Adam glanced at the keys; Nicky saw a muscle bunching in his neck and suddenly he was gone, taking the stairs two at a time.

‘Adam?’ Nicky called after him, alarmed, before cold understanding dawned and she hurried to follow him.

Adam was standing stock-still, just a few steps in to Harriet’s empty room, his breathing laboured from his dash up the stairs. Nicky made an involuntary little gasp of shock before belatedly clasping her hand to her mouth.

‘Oh, she hasn’t…’ she said, redundantly. ‘She hasn’t.’

She glanced nervously at Adam as he suddenly moved, rearing back his right arm; there was a horrible wet crack as he punched the nearest wall with all his strength. Nicky screamed and grabbed at his arm as if to stop him from doing it again. Adam’s face was bone white, his features tight with the pain he’d just caused himself.

‘You idiot!’ she screeched. ‘Stop it, you’ll break your hand.’

‘I can’t believe her,’ Adam muttered through his teeth. ‘I can’t believe her. That bitch.’

‘Adam, come away downstairs,’ Nicky said, worriedly. Adam held his injured fist protectively in his other hand and curled his body away from her. ‘Let me look at your hand.’ Carefully she led him away from that intolerably unoccupied room and everything that it must symbolise to him, resolutely swallowing the lump sitting in her own throat as she concentrated on steering her shaken friend safely down the stairs.

The room seemed smaller, the walls paler, although surely, now free of all of his mess and belongings, the opposite should hold true?

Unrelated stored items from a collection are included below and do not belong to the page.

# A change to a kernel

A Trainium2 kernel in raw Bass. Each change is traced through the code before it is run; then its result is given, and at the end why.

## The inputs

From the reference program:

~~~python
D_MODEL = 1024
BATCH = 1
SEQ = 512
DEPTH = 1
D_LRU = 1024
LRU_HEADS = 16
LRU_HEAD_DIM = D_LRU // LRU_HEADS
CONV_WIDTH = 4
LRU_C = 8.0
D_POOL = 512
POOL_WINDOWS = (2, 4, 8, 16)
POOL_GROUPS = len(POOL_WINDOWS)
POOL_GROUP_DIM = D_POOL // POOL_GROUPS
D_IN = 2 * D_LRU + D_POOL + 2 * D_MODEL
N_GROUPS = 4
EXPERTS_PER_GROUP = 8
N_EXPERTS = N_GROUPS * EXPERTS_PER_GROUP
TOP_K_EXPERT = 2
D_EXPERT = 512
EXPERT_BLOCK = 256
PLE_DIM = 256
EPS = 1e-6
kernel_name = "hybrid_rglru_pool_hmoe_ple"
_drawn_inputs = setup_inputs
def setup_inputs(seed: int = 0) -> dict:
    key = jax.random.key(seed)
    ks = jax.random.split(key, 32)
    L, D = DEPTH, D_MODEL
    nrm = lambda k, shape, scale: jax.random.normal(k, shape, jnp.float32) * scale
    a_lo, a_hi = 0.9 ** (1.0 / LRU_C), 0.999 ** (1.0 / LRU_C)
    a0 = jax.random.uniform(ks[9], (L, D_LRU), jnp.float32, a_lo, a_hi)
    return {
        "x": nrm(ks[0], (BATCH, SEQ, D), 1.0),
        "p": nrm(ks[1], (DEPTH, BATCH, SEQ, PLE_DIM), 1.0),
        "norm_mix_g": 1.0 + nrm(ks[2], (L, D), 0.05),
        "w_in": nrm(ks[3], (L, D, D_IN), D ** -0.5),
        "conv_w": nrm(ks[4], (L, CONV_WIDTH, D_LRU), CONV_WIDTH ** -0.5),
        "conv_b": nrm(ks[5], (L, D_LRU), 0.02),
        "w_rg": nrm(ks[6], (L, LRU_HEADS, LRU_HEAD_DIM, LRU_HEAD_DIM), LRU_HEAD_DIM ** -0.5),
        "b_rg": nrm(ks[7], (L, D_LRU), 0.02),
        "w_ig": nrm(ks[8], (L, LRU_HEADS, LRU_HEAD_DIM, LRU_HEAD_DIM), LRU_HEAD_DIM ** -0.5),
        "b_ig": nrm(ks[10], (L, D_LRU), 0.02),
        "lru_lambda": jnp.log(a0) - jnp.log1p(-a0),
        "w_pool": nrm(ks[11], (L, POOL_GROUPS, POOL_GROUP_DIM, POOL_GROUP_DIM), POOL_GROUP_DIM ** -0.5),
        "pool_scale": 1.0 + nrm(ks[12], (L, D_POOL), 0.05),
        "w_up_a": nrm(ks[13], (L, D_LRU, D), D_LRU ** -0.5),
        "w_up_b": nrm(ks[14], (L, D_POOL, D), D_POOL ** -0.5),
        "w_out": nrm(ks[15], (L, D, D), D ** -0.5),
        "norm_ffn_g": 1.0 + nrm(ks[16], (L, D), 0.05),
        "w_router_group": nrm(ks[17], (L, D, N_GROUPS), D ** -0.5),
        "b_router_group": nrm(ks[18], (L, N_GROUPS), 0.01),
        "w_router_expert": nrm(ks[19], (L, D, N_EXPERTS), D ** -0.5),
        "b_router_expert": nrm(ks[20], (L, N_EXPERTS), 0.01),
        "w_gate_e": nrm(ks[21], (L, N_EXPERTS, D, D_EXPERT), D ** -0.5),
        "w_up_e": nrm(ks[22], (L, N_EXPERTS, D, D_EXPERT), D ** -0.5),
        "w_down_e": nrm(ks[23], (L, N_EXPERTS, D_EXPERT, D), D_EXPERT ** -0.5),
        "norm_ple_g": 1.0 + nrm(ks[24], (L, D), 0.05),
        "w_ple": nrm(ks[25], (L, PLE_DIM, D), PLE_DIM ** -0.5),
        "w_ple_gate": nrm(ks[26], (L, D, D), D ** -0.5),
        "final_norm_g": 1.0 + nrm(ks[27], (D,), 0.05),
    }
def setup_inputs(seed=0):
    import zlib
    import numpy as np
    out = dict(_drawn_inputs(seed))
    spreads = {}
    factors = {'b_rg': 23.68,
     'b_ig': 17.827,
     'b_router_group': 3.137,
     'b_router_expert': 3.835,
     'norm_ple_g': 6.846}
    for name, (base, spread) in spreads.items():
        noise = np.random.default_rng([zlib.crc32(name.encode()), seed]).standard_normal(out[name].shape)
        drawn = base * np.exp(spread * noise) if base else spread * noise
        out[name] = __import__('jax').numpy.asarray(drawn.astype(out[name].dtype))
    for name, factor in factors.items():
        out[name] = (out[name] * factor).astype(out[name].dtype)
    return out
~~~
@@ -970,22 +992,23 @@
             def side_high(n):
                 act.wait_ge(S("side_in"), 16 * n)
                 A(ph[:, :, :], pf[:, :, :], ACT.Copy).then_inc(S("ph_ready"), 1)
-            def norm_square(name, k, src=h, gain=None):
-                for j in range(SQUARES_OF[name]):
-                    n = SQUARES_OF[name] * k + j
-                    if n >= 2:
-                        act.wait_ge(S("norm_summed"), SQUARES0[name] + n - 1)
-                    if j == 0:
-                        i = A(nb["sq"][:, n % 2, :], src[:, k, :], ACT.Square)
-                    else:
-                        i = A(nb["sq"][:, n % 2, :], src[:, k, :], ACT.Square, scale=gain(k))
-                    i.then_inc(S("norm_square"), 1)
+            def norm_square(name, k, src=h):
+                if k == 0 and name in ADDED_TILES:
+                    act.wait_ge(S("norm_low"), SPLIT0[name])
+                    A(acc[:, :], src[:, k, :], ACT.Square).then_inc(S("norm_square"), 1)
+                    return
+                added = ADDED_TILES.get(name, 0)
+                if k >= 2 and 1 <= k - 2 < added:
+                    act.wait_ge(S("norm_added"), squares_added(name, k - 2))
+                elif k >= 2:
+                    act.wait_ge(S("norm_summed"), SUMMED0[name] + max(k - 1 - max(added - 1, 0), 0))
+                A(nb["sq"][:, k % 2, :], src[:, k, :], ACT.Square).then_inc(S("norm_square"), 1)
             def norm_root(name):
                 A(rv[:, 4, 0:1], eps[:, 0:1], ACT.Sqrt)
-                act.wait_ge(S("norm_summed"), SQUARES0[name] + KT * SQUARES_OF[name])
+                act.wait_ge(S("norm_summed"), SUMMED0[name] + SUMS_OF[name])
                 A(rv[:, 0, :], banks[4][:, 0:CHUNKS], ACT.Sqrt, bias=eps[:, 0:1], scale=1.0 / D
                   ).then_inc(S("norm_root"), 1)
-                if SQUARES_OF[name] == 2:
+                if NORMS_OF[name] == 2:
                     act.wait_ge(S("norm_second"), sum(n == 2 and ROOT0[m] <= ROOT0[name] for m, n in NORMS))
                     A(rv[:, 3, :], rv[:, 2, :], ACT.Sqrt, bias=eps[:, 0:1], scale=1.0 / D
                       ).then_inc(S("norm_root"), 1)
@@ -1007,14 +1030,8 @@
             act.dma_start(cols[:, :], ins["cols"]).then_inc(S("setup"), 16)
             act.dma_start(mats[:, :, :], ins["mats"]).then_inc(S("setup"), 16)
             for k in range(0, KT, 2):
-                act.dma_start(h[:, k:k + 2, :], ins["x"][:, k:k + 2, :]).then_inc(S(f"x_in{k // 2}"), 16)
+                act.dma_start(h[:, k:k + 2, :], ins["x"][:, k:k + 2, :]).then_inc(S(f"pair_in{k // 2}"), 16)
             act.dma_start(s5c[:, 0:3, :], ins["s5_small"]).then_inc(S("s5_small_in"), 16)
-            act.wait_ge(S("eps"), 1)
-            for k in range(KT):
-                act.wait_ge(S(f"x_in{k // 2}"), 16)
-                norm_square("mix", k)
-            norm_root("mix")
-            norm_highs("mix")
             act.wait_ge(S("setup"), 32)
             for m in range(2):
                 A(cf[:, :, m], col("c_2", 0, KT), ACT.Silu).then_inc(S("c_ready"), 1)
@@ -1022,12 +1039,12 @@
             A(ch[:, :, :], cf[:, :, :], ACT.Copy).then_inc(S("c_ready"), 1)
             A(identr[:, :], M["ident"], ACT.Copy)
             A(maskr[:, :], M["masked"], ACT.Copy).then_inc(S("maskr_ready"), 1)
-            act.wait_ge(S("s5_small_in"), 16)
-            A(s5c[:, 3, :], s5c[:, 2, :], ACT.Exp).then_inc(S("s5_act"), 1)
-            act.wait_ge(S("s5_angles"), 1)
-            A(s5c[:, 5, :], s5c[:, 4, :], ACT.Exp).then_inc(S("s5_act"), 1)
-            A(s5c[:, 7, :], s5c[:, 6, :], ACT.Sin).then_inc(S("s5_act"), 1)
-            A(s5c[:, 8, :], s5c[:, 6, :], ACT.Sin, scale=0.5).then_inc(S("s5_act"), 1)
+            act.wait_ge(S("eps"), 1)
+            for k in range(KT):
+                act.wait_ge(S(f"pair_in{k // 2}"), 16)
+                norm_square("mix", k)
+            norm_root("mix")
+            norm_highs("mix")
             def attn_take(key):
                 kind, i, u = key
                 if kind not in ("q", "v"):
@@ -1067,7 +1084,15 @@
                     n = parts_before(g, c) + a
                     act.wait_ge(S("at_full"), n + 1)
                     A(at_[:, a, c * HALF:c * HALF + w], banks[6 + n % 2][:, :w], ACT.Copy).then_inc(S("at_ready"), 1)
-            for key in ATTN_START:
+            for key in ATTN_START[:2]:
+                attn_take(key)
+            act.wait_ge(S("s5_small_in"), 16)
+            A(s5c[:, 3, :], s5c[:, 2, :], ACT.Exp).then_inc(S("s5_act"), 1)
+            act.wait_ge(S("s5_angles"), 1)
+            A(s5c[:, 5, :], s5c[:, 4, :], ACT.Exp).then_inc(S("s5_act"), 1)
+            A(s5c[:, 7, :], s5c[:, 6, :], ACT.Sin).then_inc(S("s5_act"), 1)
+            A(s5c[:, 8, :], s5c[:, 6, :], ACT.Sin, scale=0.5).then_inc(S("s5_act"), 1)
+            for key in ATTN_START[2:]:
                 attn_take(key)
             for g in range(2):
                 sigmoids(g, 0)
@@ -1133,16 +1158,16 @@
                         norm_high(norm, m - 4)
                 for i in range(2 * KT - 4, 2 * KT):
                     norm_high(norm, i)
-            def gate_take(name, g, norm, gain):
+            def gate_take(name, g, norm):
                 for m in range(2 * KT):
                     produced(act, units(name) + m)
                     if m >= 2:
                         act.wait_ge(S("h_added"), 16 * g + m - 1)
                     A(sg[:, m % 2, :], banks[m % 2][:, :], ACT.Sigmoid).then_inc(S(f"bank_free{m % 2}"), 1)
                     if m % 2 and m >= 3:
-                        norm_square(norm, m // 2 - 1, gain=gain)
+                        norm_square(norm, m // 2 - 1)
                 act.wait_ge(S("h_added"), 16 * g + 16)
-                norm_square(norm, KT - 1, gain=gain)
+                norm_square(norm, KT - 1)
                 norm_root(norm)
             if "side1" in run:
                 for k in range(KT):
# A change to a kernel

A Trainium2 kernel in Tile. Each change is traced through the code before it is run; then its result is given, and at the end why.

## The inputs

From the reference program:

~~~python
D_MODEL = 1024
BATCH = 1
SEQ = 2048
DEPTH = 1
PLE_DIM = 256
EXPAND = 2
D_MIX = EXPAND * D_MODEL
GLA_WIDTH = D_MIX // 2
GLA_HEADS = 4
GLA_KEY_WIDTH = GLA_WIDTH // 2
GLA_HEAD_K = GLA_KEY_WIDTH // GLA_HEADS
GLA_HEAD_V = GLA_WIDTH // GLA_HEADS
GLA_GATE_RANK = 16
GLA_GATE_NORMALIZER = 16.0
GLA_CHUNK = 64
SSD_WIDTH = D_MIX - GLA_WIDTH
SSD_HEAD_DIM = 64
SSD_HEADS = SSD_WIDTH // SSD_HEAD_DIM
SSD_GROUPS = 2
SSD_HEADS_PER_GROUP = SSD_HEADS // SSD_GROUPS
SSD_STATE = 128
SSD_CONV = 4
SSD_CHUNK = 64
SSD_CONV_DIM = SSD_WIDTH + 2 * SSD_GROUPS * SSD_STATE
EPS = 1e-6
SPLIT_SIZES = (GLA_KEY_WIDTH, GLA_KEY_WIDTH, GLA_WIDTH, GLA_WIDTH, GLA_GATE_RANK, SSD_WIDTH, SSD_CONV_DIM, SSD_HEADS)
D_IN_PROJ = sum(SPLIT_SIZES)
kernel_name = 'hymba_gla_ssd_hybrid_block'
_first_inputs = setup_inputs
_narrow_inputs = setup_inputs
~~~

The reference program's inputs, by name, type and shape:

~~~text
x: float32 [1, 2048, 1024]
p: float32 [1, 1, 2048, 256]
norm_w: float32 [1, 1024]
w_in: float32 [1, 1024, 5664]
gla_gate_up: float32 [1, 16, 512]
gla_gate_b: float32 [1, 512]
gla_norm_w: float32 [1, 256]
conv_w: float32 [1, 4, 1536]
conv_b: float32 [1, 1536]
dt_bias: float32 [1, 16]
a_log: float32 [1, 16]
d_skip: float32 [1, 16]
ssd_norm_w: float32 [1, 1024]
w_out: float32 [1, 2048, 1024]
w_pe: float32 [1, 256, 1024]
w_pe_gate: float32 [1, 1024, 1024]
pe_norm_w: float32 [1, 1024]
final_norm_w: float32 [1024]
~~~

Adam could hear his mother bustling away downstairs as she re-cleaned the already reasonably clean kitchen, banging cupboard doors and running the water cheerily as she filled the time she had to wait for Adam to finish clearing out his room. They were alone in the flat, Johnny and Miles having vacated over the previous weekend, as had the girls, parts of his life stripping away bit by bit. Adam listlessly cast his eyes over his small bedroom again, almost hopeful that there would be something he had forgotten to pack, to clean – anything to put off the moment of departure just a little while longer. But there was nothing else to stay for; Adam gave a wry smile at that thought, because it was the understatement of the century.

‘All finished?’ Adam jumped at his mother’s voice, hadn’t heard her come to stand in his bedroom doorway. She looked at him expectantly. He looked purposelessly around his bedroom for one final time.

‘Yup, finished,’ he told his mother, following her down the stairs.

PART TWO

February & March 2012

Chapter Twenty

Nicky had fallen half in love with Leigha at first sight.

She had turned up at the Languages social during Freshers’ Week, wearing two ropes of plastic beads and a denim mini-dress. She had a mouth made just as much for sulking as for smiling and ended all her sentences with a rising intonation, making everything into a question that everyone rushed to answer. Girls like Leigha had never spoken to Nicky back in school. After an hour – when the complimentary alcohol was finished up – Leigha had suggested to Nicky that they head out to one of the campus bars; Nicky had almost fallen over herself in agreement.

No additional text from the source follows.